Supplied data =

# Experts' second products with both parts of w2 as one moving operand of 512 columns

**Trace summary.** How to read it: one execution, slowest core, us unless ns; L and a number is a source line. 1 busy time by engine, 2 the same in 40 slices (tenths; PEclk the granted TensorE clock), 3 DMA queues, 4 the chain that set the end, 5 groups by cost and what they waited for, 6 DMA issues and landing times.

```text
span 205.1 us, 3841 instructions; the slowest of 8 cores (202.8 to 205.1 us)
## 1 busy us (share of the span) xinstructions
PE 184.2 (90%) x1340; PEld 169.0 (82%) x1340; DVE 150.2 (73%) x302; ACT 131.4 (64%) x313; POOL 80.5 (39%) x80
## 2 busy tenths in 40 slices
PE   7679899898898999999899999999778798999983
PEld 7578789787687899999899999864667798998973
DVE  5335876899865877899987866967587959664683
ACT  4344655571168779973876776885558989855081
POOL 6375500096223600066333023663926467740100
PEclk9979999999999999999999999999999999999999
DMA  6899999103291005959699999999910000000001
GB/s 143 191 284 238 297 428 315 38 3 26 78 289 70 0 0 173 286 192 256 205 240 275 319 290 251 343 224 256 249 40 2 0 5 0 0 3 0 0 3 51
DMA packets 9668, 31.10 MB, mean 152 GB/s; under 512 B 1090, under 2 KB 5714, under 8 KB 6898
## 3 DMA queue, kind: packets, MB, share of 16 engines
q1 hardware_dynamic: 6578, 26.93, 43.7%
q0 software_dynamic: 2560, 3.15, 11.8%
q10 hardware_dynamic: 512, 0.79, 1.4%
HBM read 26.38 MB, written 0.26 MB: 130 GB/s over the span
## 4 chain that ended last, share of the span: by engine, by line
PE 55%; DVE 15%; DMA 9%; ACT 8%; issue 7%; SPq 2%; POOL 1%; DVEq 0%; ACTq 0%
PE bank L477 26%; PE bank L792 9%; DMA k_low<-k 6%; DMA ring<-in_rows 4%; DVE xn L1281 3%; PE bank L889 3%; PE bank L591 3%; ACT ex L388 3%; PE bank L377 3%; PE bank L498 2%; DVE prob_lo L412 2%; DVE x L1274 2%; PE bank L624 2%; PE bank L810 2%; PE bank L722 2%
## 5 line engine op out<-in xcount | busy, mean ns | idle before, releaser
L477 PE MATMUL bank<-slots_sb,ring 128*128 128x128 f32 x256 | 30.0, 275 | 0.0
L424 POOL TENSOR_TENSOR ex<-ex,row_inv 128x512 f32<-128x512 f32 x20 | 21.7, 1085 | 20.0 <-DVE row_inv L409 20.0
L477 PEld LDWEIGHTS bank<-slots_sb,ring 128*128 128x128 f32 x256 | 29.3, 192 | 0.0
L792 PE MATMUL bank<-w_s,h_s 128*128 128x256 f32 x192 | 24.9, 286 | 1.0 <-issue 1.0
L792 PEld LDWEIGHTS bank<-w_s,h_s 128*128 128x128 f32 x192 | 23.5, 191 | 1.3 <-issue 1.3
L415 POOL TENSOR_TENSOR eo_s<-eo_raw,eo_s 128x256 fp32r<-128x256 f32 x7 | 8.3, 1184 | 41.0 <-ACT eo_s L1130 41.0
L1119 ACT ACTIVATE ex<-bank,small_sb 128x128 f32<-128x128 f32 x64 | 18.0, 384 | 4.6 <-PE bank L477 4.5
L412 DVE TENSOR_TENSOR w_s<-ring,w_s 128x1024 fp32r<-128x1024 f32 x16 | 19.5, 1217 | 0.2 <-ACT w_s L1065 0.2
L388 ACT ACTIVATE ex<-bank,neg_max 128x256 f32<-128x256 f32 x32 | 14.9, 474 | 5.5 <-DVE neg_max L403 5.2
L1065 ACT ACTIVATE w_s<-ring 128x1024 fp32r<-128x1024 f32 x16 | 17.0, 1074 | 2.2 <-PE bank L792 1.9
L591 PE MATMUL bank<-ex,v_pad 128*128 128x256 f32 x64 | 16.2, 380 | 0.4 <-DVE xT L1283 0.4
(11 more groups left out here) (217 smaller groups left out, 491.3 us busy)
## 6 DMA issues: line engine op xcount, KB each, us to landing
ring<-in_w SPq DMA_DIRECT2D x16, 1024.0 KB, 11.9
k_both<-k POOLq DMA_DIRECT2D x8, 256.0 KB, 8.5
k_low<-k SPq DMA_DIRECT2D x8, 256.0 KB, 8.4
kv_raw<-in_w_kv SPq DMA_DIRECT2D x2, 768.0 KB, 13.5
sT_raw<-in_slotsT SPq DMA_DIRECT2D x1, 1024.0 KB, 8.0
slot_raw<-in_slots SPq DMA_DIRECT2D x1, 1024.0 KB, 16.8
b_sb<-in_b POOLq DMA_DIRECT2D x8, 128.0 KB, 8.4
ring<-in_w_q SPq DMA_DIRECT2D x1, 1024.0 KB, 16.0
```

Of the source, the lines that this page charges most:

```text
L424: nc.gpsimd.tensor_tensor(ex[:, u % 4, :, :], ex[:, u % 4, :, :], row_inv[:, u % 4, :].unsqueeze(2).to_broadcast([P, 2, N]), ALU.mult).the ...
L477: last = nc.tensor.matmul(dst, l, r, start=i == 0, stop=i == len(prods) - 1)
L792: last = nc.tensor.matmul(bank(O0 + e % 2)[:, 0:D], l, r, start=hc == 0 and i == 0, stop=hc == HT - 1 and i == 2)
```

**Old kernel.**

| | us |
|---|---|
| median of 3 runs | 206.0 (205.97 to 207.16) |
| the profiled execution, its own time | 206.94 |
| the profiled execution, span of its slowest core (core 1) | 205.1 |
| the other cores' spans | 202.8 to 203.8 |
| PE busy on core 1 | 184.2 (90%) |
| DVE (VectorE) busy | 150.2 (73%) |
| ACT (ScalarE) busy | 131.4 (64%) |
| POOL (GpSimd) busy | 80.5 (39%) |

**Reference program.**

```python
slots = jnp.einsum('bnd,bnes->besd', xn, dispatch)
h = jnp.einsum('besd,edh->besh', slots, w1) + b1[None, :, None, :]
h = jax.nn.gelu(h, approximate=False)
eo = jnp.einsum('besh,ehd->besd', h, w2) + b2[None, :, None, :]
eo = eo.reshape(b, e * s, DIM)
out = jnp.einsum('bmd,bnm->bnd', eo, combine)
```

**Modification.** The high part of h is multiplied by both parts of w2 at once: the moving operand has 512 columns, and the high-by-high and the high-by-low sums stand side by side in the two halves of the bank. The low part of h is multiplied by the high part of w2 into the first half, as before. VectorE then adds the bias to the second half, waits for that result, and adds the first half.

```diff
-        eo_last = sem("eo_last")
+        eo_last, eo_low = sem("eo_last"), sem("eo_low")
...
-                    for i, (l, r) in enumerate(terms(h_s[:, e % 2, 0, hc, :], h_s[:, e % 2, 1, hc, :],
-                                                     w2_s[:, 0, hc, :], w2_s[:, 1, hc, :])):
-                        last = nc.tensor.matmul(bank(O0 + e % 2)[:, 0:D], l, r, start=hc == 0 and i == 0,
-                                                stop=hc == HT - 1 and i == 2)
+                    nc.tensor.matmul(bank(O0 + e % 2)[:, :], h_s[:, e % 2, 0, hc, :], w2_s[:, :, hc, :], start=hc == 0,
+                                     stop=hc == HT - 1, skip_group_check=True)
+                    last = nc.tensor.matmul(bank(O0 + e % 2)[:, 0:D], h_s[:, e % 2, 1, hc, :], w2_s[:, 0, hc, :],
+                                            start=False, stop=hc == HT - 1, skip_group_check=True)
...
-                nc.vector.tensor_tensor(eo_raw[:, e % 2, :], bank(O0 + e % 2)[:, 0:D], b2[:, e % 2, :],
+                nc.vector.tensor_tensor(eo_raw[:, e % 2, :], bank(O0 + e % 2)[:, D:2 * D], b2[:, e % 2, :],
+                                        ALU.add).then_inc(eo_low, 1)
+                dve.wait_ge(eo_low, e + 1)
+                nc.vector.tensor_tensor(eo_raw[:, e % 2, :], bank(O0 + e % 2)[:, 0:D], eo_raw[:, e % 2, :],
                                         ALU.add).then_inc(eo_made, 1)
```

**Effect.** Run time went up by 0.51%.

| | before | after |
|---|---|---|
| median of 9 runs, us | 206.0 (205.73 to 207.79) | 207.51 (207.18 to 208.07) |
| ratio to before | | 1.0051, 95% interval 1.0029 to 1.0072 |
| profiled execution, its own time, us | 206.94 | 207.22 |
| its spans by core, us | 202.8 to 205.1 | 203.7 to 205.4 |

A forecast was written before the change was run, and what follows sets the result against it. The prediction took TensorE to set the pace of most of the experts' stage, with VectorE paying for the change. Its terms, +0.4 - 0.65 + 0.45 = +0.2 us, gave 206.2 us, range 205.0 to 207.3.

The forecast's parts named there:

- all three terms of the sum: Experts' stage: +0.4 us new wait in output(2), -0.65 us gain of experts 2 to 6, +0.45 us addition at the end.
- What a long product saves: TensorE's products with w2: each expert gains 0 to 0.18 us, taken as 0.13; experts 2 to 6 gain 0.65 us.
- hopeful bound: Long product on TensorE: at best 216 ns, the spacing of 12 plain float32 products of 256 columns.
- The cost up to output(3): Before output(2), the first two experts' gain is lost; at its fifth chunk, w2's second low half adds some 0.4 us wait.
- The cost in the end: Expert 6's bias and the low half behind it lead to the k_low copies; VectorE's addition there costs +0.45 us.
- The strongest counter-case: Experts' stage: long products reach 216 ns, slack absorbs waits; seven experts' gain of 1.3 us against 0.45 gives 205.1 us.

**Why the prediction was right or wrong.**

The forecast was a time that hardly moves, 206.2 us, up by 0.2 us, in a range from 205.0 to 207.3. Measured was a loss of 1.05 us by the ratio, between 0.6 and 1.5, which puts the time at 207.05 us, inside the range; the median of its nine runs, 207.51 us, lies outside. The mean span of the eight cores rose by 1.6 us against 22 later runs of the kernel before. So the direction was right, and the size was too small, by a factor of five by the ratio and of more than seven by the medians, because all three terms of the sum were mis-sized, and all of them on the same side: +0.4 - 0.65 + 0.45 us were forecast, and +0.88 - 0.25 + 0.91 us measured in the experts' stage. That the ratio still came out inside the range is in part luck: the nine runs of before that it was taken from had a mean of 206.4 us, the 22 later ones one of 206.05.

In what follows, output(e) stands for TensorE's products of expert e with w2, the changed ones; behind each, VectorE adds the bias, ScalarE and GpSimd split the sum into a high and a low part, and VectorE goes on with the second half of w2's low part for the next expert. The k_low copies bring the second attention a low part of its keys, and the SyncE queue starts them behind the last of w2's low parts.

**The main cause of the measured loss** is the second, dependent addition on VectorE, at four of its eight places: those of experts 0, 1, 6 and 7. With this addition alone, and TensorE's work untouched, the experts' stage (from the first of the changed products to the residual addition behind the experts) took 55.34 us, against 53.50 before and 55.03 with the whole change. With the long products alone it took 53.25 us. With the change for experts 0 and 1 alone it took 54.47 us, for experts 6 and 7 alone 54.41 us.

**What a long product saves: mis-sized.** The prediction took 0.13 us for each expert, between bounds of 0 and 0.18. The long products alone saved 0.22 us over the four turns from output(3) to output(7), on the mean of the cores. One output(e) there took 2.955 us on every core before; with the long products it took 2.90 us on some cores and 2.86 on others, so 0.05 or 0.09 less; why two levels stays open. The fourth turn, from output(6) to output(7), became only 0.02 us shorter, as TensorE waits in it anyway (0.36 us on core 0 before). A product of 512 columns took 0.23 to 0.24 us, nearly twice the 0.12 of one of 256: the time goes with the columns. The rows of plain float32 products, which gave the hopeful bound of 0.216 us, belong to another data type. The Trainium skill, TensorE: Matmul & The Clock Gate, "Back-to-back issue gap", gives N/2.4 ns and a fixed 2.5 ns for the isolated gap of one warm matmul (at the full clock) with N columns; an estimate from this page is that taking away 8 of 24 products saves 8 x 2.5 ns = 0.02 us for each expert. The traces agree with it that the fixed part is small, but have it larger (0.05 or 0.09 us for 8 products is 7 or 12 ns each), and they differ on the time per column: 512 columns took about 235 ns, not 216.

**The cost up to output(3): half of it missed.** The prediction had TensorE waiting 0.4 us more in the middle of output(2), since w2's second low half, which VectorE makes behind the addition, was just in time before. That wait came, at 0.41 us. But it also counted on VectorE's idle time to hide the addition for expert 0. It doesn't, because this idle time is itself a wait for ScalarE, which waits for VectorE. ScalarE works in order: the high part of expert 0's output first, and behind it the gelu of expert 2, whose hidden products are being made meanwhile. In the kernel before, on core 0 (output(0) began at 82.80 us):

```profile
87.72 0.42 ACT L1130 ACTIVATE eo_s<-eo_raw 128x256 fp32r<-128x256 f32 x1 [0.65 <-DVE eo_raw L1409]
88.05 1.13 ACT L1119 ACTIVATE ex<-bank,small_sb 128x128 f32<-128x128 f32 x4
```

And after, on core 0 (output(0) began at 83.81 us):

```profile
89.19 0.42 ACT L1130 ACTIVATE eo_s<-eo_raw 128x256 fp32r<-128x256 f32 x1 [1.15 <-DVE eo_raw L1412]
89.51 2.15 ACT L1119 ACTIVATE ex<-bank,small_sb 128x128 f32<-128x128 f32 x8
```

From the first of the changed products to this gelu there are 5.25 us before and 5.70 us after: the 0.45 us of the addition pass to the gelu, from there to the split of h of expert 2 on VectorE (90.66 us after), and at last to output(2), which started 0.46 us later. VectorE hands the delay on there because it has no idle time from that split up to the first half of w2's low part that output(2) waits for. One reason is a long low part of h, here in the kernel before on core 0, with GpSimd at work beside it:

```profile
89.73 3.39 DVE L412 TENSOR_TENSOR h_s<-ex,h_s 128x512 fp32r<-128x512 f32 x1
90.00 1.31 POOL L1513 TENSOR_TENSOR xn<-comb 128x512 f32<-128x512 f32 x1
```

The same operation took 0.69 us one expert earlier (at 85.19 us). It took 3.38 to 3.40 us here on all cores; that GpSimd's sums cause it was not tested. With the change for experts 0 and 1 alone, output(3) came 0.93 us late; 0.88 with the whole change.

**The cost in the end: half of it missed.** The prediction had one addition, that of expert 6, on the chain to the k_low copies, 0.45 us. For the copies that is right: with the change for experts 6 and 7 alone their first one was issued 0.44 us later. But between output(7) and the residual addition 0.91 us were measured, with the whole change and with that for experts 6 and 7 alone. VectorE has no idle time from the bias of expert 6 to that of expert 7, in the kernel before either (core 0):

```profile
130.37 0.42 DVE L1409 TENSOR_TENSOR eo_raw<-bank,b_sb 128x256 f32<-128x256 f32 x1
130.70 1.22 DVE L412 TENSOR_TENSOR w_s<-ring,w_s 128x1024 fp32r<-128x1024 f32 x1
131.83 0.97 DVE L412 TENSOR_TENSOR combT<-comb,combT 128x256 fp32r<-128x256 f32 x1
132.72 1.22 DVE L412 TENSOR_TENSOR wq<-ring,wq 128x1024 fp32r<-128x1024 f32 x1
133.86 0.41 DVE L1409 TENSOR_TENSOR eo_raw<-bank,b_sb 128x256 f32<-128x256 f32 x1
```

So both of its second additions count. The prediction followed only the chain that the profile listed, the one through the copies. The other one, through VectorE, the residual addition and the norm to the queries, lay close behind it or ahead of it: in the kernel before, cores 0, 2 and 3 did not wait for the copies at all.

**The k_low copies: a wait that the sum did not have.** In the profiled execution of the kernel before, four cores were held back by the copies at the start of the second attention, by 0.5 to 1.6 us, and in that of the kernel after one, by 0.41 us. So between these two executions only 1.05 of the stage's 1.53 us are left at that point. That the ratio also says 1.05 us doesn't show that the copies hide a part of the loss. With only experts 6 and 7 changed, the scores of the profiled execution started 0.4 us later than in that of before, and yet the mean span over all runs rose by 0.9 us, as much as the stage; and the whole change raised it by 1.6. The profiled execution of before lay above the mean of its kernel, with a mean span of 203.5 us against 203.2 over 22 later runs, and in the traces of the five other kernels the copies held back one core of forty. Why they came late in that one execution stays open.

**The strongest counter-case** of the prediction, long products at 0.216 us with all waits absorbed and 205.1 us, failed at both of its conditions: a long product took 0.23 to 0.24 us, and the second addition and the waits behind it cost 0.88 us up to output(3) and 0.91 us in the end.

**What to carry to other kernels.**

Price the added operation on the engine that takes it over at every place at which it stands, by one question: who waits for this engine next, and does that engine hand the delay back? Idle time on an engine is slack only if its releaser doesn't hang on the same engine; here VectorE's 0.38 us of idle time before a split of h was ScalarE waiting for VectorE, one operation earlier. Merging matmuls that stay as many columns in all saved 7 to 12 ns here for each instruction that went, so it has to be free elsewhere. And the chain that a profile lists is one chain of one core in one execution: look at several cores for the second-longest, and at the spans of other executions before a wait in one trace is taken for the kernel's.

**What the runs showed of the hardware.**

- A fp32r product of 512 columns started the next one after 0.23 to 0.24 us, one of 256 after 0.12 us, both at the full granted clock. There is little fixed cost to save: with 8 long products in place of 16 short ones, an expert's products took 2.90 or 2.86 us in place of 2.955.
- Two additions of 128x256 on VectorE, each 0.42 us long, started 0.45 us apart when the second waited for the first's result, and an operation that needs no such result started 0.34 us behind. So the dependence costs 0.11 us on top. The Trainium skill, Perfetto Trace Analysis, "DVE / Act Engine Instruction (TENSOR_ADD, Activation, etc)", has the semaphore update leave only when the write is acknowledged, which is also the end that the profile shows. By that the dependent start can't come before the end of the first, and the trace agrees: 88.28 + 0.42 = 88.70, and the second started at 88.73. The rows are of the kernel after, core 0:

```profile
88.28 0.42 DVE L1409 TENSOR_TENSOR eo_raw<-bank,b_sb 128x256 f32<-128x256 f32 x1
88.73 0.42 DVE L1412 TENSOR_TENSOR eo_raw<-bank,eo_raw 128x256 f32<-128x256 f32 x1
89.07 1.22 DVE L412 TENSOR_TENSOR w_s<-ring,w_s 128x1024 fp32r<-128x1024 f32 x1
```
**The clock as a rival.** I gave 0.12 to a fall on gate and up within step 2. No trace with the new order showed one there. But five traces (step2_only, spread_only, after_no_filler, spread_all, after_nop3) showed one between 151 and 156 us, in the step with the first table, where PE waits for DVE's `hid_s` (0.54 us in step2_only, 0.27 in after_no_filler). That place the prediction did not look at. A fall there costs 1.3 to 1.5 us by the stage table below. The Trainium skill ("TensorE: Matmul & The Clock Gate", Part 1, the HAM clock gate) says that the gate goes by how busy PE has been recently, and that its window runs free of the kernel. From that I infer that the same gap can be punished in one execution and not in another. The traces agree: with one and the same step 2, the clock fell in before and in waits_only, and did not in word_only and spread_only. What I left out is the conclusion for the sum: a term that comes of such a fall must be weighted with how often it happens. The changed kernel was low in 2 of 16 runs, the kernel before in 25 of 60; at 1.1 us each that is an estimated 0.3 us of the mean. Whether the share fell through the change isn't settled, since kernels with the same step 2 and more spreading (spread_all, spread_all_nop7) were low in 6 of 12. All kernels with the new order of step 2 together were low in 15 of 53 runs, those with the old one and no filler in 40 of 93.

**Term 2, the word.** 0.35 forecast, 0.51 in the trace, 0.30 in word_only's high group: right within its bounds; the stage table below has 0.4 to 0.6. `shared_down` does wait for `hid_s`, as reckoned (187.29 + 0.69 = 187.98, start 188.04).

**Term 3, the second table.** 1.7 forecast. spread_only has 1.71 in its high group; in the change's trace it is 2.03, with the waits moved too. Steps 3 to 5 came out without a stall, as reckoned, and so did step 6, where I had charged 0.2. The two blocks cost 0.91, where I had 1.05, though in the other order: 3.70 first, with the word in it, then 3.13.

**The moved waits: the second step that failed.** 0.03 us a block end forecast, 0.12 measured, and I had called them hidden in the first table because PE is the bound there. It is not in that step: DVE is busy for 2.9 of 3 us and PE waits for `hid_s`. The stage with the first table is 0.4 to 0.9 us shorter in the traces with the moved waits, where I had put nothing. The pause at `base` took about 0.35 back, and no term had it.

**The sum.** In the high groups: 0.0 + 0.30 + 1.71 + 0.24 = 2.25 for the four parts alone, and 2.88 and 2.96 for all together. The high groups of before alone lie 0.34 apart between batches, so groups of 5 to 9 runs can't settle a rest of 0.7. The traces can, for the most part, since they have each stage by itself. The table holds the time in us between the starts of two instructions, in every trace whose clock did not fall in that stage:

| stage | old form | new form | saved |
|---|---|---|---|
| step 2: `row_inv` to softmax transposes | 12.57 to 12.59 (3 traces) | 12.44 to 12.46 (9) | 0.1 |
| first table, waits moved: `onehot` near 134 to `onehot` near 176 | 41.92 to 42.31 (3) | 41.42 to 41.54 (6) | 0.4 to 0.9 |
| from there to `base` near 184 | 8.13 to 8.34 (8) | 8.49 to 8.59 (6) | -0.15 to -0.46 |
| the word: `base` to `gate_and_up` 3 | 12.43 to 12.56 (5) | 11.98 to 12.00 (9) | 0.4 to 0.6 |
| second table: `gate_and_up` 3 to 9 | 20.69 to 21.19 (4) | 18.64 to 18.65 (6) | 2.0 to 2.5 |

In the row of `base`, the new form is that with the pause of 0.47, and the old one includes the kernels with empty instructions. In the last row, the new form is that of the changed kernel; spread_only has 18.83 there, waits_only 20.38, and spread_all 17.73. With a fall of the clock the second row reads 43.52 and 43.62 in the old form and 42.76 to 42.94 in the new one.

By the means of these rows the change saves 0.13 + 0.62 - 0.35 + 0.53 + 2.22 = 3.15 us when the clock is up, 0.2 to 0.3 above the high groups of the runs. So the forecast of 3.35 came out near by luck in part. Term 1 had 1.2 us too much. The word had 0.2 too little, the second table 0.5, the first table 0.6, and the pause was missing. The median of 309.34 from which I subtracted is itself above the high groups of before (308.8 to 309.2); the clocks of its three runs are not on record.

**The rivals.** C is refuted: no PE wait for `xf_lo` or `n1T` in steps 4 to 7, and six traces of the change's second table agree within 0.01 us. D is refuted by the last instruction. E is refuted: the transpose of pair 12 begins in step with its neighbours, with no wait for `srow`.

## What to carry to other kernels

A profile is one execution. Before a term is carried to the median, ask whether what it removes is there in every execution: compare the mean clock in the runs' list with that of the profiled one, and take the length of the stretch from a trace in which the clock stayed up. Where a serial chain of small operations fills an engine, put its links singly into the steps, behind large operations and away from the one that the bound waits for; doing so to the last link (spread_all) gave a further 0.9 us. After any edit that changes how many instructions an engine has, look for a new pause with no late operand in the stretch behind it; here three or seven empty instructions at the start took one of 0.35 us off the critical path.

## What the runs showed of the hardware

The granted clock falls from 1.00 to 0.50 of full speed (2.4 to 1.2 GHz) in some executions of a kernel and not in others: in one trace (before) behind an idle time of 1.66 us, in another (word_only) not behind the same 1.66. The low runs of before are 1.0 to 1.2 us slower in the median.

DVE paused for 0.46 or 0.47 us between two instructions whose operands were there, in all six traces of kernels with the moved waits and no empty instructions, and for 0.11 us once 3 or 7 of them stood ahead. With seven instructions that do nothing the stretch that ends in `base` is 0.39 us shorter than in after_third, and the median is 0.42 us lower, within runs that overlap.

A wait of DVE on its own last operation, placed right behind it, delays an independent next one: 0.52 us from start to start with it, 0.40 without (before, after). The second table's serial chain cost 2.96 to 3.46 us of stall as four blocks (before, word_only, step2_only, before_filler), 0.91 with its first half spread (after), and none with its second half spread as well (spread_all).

Exercise prompt =
Show each line of the material that includes the string "POOLq" by copying it.

Solution to this problem =
k_both<-k POOLq DMA_DIRECT2D x8, 256.0 KB, 8.5
b_sb<-in_b POOLq DMA_DIRECT2D x8, 128.0 KB, 8.4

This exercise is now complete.